Mode Effects Between Paper-Based and Computer-Based Tests
Empirical studies repeatedly showed that computer-based tests on cognitive traits (e.g., reading comprehension) are more difficult for students than paper-and-pencil tests (Fishbein et al., 2018; Robitzsch et al., 2017). This phenomenon is also known as mode effect. Mode effects can result from item properties (e.g., response formats, Bennett et al., 2008; Bodmann & Robinson, 2004; Parshall et al., 2002) and test features (e.g., navigation, layout, Lee et al., 1986) as well as individual characteristics (e.g., ICT-familiarity or -literacy, Zandvliet & Farragher, 1997). Computer use necessitates the deployment of further cognitive resources of the students—solving a reading literacy item not only involves reading competence (as usually presumed by the underlying model) but also technical skills, such as navigating through the text. Mode effects result in more difficult items and represent another source of construct-irrelevant variance that can affect the validity of test scores (Bürger et al., 2016; Fishbein et al., 2018; Kröhne & Martens, 2011; Robitzsch et al., 2020). Moreover, as item difficulty differs between PPA and CBA due to mode effects, also motivational effects (which has been shown to depend on task difficulty, see, e.g., Goldhammer et al., 2017; Wigfield & Eccles, 2000; Wise & DeMars, 2005) might differ between both modes.

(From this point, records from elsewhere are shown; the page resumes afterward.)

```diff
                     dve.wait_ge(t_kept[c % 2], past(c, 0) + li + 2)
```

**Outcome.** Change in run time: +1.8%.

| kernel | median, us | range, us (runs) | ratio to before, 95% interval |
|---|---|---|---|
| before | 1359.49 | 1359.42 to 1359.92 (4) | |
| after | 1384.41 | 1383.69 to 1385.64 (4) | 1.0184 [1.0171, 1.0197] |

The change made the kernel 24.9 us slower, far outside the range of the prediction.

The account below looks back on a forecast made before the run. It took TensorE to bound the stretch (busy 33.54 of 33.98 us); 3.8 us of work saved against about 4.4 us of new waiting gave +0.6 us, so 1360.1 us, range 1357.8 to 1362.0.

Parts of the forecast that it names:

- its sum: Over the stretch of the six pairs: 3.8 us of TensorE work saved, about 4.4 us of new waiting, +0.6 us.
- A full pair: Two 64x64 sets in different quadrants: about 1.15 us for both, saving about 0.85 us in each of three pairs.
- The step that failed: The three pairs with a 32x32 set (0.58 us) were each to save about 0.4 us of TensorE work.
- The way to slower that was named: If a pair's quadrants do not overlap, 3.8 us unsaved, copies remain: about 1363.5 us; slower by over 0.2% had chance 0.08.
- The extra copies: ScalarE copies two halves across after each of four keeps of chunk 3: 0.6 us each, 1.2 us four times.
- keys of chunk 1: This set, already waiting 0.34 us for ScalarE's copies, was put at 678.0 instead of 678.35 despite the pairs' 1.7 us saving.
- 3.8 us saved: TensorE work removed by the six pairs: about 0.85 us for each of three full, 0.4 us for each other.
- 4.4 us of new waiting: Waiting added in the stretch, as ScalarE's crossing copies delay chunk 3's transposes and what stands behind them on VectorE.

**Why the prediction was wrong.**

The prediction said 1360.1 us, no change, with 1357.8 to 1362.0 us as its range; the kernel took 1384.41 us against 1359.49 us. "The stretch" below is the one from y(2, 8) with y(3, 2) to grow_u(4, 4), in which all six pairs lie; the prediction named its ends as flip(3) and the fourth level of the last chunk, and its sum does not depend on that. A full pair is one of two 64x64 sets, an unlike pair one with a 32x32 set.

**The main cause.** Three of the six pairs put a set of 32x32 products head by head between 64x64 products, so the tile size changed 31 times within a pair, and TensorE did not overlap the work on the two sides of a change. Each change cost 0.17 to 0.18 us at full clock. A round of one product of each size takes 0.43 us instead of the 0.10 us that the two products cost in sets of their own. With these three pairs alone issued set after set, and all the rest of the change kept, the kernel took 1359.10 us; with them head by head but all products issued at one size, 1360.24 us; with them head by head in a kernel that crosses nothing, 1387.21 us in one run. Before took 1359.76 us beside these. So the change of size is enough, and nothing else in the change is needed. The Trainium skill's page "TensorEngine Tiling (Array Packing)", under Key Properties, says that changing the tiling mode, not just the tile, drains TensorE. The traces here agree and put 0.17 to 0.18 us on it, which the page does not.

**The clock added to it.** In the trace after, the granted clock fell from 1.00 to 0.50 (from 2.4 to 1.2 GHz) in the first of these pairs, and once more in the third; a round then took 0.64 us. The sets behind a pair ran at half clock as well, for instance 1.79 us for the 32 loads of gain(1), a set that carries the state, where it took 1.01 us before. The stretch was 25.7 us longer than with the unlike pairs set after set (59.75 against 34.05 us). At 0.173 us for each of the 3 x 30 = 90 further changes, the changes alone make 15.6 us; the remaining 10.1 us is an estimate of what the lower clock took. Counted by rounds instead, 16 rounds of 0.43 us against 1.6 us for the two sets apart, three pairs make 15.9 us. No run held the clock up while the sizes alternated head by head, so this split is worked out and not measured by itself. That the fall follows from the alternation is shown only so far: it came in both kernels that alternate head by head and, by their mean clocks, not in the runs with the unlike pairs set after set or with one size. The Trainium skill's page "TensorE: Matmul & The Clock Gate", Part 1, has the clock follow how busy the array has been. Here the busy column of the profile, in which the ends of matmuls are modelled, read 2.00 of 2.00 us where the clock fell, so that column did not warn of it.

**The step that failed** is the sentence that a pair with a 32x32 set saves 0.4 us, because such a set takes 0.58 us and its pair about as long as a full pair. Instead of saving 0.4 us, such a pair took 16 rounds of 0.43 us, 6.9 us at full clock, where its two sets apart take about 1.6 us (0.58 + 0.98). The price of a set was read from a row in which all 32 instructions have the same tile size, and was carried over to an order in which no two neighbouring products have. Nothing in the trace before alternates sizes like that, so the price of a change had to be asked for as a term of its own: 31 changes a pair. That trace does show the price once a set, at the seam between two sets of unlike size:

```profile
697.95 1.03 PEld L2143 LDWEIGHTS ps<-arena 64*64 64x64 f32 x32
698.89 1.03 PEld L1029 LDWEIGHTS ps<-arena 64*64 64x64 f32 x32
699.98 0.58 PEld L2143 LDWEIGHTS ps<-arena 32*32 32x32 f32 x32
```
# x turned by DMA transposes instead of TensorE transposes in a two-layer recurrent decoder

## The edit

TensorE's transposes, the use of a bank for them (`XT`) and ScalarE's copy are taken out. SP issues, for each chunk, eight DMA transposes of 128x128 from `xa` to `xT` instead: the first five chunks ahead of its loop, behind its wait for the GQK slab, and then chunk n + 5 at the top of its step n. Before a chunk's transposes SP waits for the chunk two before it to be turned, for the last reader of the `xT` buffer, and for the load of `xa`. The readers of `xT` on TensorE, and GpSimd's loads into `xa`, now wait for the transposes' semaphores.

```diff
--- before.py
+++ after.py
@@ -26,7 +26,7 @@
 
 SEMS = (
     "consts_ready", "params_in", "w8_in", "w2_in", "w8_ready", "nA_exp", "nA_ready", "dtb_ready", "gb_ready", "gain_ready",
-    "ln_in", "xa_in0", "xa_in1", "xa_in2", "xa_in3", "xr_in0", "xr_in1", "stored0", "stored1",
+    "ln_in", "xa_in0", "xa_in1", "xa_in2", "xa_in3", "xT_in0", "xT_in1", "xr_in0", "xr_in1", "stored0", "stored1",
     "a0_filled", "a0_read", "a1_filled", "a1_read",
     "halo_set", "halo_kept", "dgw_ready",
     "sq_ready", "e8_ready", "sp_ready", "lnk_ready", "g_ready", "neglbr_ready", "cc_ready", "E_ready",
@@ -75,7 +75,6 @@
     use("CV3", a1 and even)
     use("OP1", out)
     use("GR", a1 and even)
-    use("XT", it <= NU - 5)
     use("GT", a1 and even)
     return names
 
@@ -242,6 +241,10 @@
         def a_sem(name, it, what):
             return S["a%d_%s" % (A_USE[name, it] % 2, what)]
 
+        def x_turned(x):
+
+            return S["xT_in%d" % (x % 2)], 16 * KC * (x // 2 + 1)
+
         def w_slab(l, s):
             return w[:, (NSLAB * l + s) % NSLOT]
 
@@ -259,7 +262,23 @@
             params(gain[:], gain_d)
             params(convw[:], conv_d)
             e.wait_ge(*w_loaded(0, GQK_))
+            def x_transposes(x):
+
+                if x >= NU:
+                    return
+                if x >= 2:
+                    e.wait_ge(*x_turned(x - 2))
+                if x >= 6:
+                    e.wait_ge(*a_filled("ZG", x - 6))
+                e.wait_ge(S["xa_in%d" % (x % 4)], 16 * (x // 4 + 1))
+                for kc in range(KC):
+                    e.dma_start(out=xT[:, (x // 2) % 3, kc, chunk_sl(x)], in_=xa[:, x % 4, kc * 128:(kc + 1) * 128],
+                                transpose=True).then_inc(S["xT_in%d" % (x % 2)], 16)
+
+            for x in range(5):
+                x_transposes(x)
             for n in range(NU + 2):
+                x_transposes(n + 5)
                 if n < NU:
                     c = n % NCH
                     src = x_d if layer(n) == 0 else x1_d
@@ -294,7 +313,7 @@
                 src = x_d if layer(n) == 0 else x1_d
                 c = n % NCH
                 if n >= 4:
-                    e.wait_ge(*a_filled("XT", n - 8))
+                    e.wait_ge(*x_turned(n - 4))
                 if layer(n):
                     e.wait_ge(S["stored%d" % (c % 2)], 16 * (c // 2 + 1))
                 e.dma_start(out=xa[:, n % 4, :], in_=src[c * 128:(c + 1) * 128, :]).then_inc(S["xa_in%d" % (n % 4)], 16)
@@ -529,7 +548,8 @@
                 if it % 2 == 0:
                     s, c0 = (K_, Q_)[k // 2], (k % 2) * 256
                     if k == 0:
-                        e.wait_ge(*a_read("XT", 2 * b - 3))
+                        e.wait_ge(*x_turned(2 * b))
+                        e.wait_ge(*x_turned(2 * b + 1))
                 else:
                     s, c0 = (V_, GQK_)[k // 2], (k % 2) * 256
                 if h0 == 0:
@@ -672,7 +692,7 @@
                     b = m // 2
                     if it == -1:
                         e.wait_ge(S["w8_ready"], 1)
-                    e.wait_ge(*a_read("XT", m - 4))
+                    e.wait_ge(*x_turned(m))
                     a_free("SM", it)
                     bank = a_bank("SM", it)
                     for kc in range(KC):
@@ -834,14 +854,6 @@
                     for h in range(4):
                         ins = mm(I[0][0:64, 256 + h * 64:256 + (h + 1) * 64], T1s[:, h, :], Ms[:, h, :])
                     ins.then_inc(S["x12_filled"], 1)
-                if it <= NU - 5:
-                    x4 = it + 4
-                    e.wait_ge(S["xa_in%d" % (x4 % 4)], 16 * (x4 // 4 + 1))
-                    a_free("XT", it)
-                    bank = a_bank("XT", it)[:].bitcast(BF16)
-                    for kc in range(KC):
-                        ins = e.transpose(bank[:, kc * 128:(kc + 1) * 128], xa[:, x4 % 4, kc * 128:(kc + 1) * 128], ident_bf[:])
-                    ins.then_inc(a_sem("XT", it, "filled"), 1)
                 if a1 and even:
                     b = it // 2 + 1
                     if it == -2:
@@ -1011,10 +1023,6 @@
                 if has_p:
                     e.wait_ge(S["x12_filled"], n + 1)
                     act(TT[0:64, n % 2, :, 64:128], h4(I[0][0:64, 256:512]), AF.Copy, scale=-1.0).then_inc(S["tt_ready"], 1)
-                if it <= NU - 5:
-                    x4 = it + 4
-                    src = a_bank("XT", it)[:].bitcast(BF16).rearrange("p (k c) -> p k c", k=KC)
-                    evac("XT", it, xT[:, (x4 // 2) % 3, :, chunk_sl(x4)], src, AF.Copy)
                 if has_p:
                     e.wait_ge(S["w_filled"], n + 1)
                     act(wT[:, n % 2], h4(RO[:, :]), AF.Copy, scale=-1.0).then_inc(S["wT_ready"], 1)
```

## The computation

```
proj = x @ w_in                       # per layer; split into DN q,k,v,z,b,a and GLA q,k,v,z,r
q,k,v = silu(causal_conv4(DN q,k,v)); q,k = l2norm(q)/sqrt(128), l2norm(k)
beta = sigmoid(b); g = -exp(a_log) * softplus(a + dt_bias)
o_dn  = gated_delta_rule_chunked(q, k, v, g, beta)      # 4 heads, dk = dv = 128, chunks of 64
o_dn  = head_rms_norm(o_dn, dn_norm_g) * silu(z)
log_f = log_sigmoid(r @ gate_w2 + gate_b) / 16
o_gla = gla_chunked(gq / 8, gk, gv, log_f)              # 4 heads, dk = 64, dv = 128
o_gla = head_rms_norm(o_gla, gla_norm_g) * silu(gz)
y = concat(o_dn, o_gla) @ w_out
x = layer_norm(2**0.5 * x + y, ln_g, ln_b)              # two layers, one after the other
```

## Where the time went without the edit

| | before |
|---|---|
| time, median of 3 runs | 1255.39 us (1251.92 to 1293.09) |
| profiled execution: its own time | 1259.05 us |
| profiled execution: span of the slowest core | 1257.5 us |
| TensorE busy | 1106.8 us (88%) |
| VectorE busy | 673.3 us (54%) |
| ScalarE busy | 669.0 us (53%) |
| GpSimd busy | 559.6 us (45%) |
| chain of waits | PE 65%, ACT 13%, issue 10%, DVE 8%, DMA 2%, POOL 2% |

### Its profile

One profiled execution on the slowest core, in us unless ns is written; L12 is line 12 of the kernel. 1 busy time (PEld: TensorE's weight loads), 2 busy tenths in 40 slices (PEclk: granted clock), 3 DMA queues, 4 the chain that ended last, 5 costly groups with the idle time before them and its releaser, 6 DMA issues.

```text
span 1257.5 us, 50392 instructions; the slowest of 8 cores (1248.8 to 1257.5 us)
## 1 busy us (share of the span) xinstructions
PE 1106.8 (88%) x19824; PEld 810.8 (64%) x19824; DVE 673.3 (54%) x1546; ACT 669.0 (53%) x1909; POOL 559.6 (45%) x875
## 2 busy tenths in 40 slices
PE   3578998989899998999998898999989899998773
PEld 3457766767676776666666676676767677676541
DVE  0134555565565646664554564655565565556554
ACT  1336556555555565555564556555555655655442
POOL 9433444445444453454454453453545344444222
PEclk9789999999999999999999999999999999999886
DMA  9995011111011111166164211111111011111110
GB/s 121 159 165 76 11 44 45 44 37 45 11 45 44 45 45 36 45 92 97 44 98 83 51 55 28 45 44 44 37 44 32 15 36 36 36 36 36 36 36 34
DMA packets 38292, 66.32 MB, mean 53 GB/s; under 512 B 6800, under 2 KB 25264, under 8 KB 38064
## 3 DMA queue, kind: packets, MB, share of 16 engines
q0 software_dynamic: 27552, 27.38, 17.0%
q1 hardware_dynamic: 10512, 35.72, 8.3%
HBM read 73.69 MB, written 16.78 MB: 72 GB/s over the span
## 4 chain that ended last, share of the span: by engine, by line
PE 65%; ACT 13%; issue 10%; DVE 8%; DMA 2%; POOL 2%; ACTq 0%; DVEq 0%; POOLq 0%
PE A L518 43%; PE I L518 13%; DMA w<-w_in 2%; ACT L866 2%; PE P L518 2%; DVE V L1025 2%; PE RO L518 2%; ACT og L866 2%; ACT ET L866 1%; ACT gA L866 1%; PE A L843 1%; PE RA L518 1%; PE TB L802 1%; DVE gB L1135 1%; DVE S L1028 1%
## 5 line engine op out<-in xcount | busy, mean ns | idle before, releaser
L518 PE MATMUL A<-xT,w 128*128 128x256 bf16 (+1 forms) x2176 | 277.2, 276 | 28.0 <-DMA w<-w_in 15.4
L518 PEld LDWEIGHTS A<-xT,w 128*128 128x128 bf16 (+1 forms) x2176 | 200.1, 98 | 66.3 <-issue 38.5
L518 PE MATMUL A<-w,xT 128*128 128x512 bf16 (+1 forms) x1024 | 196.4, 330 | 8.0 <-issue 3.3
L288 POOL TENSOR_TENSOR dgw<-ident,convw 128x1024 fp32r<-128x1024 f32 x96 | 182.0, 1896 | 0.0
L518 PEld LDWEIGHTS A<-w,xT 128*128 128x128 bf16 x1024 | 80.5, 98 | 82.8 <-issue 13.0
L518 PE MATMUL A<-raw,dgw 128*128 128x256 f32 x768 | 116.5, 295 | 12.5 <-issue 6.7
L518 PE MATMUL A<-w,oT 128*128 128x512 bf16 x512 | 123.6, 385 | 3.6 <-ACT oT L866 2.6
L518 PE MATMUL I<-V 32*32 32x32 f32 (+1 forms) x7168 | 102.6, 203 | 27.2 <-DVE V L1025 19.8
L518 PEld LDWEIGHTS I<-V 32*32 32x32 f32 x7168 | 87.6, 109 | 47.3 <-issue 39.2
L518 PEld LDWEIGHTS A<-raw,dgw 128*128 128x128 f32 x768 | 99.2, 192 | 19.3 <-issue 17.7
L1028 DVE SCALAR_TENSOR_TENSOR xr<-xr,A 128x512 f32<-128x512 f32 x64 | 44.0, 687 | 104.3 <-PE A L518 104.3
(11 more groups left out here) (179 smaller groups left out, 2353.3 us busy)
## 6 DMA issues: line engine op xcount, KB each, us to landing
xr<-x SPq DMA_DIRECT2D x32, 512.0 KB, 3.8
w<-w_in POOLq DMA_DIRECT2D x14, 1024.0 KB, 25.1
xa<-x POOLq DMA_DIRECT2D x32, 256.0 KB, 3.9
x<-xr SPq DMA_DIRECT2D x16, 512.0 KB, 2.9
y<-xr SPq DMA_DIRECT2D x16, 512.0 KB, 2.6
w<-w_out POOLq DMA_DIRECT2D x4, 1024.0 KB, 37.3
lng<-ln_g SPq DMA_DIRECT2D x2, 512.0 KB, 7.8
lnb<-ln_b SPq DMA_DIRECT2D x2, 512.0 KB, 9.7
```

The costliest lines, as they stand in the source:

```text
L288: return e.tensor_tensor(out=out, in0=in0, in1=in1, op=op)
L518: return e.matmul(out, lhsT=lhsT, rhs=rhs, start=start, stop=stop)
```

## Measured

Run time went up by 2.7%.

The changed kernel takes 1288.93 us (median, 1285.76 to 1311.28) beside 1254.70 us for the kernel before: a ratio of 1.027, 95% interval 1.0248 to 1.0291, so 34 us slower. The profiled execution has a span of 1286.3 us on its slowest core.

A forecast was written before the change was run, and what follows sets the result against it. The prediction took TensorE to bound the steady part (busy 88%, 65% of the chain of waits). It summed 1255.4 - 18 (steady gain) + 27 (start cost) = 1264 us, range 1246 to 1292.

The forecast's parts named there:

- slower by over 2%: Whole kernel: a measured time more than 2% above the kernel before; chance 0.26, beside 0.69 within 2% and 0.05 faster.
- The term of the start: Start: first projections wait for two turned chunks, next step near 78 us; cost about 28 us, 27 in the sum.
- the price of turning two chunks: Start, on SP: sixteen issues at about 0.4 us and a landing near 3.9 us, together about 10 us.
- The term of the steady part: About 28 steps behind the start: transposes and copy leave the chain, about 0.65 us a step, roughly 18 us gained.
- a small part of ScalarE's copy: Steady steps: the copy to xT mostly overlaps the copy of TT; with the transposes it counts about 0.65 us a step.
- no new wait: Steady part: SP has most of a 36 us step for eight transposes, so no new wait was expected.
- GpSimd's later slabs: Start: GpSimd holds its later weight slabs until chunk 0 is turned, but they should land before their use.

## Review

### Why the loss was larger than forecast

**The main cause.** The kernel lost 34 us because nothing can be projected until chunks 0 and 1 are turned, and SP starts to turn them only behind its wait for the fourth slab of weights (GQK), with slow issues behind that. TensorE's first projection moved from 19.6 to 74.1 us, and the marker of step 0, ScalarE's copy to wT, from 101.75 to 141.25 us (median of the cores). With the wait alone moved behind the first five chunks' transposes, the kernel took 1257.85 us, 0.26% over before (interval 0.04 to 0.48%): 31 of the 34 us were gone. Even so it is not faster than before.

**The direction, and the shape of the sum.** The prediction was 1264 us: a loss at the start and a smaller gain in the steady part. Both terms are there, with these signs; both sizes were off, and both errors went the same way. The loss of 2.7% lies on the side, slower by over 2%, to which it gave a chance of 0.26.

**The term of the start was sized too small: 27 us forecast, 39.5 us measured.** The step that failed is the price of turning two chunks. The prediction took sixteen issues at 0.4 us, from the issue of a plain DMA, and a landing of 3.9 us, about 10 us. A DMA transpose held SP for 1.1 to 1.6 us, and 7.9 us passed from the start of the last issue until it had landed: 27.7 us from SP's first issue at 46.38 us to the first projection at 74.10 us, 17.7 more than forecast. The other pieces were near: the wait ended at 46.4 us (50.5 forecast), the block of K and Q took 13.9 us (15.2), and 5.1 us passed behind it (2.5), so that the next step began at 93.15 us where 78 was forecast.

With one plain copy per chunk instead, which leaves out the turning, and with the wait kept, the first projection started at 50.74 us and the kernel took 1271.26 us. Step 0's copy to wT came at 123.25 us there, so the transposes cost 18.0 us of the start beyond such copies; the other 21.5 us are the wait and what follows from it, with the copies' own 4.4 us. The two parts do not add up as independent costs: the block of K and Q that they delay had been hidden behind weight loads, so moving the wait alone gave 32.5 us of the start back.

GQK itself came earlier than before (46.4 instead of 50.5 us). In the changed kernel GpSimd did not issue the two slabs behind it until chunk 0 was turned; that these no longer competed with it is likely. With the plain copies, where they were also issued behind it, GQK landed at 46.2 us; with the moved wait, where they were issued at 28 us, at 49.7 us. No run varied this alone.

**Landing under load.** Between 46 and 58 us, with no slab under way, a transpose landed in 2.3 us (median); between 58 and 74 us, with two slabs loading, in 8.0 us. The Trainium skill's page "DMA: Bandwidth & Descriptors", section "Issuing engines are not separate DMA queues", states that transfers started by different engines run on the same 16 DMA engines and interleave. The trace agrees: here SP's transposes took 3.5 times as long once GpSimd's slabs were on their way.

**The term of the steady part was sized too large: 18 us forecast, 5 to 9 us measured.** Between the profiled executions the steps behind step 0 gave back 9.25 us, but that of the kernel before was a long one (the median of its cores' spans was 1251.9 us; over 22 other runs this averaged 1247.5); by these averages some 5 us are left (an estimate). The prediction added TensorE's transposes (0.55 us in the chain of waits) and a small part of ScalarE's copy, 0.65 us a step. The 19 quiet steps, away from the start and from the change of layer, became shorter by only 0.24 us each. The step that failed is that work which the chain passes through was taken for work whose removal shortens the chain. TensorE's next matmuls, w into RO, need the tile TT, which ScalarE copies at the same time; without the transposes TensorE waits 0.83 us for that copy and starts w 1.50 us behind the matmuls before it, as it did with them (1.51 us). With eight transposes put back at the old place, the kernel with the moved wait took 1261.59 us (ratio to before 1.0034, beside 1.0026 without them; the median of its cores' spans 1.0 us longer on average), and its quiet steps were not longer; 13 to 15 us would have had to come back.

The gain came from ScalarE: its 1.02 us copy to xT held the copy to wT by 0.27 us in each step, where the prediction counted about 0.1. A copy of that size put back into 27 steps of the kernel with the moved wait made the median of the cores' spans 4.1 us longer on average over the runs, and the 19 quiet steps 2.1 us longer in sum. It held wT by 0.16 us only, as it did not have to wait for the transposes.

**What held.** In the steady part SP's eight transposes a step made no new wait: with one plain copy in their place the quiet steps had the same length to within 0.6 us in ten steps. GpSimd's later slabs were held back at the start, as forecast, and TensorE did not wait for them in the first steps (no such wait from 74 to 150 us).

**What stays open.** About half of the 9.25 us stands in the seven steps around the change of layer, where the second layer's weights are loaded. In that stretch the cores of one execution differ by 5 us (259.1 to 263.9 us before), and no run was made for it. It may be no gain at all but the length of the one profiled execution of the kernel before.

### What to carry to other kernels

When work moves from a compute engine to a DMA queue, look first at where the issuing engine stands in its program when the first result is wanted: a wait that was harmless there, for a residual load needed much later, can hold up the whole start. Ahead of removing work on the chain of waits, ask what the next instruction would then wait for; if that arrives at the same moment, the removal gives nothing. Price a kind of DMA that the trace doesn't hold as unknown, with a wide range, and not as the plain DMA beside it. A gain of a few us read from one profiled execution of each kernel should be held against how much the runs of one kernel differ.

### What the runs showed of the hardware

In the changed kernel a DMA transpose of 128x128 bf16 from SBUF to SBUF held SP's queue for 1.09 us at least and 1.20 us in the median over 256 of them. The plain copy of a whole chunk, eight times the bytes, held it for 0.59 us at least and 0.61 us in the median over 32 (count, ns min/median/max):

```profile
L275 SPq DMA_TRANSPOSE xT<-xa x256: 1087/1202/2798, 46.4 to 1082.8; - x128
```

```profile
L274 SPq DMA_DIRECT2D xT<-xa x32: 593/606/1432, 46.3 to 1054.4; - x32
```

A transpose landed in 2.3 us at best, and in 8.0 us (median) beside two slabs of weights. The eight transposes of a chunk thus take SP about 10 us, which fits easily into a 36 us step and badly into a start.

However, adaptive tests (if applied) or an interesting computer setting might affect motivation in favor of CBA test scores, mode effects might cause opposite effects.
It is reasonable to assume that mode effects may also occur in non-cognitive (e.g., attitudinal) measures, raising similar issues as for cognitive assessments. Fortunately, Thelk et al. (2009) have shown that self-reported measures of examinee motivation are invariant across assessment modes (paper-based vs. computer-based assessment) in terms of configural, metric, and scalar invariance.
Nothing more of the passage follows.